Your 5 Jokes for February 03, 2012: Attorney Jokes


An American, travelling on a train in Europe, met a Cuban tobacco grower, a Russian caviar seller and a lawyer. While they were talking business, the Cuban took out four cigars and passed them around. After lighting his own cigar, the Cuban took one drag and then threw it out the window, explaining that cigars were of no consequence in his country since there was such an abundance of them. After dinner, the Russian passed out cans of caviar. After taking just one spoon, he threw the can out the window, explaining that caviar was of no consequence since, in Russia, it was so plentiful. The American businessman sat in quiet contemplation for several minutes then arose and threw the lawyer out the window.

A Criminal Attorney

A man went to the Chamber of Commerce in a small town.

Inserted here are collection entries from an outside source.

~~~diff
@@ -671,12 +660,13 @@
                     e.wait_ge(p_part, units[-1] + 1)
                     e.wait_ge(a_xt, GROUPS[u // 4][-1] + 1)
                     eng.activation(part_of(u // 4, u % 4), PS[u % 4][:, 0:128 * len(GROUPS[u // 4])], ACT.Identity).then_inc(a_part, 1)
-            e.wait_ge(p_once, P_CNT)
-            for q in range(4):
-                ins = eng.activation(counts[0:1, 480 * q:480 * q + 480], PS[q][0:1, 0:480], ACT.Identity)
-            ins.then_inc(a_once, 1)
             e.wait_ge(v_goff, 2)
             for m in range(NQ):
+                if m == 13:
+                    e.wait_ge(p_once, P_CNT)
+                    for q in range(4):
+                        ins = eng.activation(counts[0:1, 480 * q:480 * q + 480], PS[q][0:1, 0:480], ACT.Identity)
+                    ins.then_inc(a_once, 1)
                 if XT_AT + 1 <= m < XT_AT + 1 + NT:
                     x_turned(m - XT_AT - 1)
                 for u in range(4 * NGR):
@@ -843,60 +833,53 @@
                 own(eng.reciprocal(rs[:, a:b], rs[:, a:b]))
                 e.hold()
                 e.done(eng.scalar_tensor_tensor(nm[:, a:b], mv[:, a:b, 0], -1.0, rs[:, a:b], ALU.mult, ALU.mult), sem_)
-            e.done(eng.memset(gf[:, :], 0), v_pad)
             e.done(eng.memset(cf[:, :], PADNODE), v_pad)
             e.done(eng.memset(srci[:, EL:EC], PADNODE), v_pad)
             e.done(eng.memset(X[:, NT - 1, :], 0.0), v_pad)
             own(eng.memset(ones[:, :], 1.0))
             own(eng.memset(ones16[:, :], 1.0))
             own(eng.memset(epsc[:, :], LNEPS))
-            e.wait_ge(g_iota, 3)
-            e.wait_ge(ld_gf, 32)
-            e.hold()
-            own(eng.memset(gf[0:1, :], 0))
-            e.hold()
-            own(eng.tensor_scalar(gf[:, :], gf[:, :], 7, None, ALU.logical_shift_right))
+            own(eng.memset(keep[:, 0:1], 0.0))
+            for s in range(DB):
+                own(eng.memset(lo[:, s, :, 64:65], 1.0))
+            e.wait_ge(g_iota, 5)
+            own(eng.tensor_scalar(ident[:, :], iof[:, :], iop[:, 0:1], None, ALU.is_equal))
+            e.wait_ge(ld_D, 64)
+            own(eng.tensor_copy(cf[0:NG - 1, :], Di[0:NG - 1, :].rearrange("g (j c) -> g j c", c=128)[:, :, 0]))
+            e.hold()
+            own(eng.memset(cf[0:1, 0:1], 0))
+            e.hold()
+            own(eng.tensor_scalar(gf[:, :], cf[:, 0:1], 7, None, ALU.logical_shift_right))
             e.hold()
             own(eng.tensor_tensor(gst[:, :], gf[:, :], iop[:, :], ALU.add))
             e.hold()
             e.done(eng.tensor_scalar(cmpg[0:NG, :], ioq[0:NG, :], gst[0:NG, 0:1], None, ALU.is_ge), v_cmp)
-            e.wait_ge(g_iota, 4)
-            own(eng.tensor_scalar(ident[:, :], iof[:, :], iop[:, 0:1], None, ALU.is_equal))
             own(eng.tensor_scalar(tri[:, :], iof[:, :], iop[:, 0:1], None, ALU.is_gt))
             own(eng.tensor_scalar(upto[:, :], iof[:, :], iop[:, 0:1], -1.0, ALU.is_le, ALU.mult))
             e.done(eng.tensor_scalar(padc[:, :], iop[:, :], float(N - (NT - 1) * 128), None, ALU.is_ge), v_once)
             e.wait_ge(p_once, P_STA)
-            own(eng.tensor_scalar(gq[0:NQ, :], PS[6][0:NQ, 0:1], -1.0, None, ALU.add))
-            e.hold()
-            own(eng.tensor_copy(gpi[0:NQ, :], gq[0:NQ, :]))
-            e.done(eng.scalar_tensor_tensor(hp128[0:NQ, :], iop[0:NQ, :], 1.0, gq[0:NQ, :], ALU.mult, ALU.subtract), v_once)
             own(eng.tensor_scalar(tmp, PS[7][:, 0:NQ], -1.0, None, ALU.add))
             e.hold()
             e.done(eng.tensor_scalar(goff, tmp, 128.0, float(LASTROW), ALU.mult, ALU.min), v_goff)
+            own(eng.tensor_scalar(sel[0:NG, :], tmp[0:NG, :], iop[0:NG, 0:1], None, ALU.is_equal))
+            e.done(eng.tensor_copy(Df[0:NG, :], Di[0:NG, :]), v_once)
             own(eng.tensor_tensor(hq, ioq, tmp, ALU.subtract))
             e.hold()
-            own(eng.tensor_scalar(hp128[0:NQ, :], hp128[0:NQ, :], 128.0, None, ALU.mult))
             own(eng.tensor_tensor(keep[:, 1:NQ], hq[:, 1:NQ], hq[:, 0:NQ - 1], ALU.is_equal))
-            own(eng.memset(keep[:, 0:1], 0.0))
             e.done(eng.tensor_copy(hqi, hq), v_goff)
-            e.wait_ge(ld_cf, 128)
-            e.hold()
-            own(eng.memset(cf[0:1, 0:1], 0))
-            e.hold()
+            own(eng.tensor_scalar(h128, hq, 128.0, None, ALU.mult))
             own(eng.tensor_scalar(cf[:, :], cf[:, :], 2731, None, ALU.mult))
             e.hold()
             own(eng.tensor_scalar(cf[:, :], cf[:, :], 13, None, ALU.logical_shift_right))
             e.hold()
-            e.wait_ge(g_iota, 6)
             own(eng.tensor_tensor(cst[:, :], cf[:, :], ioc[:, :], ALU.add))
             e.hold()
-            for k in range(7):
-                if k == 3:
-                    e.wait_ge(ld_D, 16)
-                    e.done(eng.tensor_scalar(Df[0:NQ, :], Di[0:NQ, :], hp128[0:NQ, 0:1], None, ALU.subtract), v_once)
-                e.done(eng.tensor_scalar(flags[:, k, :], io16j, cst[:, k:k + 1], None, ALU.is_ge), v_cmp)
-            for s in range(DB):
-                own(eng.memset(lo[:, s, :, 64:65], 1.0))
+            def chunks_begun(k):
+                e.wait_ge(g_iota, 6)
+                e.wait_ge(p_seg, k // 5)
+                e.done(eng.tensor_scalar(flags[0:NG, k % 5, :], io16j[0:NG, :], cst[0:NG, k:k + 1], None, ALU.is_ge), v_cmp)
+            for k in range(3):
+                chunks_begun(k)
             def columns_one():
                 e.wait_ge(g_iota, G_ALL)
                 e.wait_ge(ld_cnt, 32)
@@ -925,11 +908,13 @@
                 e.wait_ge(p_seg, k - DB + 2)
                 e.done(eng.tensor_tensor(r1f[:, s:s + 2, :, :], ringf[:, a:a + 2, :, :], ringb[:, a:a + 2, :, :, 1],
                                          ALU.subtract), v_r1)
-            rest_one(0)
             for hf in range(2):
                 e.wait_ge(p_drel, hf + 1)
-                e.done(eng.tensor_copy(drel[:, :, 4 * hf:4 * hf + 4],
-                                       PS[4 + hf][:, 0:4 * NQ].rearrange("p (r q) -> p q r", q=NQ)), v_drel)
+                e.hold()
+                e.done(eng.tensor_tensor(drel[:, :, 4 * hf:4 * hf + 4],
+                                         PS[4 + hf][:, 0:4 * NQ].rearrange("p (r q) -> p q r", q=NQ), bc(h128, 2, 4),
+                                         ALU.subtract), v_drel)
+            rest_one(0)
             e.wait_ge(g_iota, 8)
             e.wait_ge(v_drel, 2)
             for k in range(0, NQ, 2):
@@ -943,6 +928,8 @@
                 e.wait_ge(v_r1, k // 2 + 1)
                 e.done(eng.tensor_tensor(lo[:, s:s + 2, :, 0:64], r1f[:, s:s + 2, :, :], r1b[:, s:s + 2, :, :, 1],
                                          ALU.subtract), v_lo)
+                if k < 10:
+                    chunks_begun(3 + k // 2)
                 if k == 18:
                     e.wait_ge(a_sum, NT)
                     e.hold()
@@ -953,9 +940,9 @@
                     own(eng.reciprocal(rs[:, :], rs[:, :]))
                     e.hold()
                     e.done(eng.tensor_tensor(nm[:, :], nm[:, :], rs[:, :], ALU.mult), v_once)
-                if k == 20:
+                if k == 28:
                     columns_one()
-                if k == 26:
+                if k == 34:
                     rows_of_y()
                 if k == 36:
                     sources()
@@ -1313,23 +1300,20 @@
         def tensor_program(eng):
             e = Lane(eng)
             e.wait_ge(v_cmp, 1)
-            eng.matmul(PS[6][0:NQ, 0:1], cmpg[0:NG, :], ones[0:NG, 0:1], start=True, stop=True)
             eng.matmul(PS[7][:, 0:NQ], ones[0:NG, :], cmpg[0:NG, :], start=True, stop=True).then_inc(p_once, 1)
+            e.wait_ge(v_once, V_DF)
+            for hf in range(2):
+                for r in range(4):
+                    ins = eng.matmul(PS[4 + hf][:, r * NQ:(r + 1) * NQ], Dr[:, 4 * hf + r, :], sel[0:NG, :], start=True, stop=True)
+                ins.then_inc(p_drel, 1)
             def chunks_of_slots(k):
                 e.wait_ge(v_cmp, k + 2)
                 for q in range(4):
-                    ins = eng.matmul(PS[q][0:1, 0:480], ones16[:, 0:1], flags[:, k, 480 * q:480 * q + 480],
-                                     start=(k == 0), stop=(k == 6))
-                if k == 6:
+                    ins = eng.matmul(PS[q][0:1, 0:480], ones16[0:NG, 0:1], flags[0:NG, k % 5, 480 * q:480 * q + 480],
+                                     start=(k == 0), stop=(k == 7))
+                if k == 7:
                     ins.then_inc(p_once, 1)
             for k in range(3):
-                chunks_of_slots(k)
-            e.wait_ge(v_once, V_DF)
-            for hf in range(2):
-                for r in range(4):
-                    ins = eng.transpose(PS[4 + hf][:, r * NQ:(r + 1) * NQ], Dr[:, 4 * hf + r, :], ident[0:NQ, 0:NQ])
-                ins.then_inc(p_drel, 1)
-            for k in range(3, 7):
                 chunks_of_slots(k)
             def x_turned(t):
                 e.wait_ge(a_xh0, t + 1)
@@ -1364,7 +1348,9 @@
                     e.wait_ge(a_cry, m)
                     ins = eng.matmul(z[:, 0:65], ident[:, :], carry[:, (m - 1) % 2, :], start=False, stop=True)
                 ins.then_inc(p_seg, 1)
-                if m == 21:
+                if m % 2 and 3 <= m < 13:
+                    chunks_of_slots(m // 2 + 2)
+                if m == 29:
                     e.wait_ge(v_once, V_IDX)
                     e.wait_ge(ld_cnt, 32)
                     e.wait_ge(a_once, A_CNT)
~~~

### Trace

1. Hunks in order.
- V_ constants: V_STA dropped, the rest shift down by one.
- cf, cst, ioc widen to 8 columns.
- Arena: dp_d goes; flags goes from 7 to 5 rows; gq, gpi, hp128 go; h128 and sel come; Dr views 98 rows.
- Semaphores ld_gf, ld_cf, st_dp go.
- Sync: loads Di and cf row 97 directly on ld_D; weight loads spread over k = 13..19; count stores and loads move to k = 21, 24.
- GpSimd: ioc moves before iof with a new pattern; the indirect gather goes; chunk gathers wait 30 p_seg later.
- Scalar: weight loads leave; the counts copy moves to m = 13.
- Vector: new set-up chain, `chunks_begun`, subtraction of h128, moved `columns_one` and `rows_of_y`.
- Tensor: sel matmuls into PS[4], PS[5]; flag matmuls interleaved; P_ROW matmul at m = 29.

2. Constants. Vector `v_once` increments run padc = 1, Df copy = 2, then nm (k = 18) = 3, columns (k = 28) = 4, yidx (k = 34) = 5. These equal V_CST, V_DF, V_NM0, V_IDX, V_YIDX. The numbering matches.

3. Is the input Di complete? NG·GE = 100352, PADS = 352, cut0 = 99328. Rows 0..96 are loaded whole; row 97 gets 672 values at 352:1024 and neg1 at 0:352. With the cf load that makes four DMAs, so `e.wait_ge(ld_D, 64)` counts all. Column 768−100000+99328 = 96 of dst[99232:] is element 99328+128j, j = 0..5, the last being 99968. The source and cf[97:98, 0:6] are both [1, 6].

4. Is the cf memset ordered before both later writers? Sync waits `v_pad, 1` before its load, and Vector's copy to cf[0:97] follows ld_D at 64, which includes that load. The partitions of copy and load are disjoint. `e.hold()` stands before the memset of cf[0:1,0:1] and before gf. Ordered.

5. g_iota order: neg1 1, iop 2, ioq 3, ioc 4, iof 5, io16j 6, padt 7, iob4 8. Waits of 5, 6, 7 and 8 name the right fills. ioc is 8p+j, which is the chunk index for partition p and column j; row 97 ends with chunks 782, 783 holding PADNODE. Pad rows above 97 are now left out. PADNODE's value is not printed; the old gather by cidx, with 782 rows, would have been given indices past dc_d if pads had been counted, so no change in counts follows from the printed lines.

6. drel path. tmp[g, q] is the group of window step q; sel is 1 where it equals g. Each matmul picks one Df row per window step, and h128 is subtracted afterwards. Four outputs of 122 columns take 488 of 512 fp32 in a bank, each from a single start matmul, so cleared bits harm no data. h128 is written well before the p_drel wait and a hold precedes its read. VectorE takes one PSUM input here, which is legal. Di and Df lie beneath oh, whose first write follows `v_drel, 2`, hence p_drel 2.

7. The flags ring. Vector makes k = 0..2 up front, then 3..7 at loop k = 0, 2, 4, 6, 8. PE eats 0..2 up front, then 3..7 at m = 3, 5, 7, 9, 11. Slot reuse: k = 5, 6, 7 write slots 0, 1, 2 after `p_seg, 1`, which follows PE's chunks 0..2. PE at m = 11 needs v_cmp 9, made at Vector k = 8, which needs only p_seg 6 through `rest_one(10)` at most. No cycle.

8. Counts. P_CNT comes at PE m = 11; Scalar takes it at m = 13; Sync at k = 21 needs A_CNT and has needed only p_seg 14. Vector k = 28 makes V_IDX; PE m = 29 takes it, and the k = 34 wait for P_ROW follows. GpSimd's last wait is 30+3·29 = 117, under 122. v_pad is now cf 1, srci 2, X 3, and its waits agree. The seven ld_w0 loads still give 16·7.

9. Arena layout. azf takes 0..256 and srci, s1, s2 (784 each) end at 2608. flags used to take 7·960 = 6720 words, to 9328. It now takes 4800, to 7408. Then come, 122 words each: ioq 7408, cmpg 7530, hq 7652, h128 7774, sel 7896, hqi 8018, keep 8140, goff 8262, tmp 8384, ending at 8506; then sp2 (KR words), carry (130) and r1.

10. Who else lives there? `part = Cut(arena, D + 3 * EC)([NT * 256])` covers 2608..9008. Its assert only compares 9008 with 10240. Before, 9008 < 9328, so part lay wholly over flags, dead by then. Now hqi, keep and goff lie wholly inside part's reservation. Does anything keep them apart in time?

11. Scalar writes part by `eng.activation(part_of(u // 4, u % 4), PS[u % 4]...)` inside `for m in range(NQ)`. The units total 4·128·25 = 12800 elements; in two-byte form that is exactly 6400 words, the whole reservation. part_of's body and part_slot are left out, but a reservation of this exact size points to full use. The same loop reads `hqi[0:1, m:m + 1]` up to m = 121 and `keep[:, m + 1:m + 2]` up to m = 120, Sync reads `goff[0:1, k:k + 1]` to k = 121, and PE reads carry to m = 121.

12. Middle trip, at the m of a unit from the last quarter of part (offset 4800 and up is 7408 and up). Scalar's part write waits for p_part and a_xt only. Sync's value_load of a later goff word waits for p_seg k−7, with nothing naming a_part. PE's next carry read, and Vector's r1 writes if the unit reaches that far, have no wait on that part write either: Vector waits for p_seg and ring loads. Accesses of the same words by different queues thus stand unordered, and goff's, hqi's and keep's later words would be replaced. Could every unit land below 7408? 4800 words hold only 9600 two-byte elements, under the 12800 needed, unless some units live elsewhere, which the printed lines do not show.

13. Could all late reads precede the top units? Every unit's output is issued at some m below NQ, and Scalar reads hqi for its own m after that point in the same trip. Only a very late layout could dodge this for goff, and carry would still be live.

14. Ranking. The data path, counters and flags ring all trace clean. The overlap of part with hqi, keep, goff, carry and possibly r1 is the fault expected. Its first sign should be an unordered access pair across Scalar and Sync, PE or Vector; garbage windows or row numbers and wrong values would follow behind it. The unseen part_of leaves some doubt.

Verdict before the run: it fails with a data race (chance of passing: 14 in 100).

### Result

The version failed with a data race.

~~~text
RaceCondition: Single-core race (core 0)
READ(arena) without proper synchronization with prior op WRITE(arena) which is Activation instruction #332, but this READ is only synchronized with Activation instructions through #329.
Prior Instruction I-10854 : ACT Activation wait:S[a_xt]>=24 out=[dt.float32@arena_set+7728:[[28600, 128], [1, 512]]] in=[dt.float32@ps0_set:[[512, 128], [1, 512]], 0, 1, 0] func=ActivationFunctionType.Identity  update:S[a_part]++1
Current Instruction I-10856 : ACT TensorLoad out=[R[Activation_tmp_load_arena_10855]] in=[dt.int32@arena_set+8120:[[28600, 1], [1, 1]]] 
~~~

Obviously distressed, he asked the man at the counter, 'Is there a criminal attorney in town?'

The man replied, 'Yes, but we can't prove it yet.'


A lawyer was driving down a country road when he sees a family in a field eating grass. He pulls over and asks them why they're doing that. One of the people says, "we are so poor we can't afford food". So the lawyer says, "get in my car I'll take you to my house". "Are you sure"? asked one of the people, "there are 6 of us". "Yes, get in the car" said the lawyer. They all got in the car. When they were about to get to the lawyer’s house one of the people said "this is really great of you" and the lawyer "said no problem I have grass 6 feet tall".

Locking The Office Safe

Two law partners leave their office and go to lunch. In the middle of lunch the junior partner slaps his forehead.

"Damn," he says. "I forgot to lock the office safe before we left."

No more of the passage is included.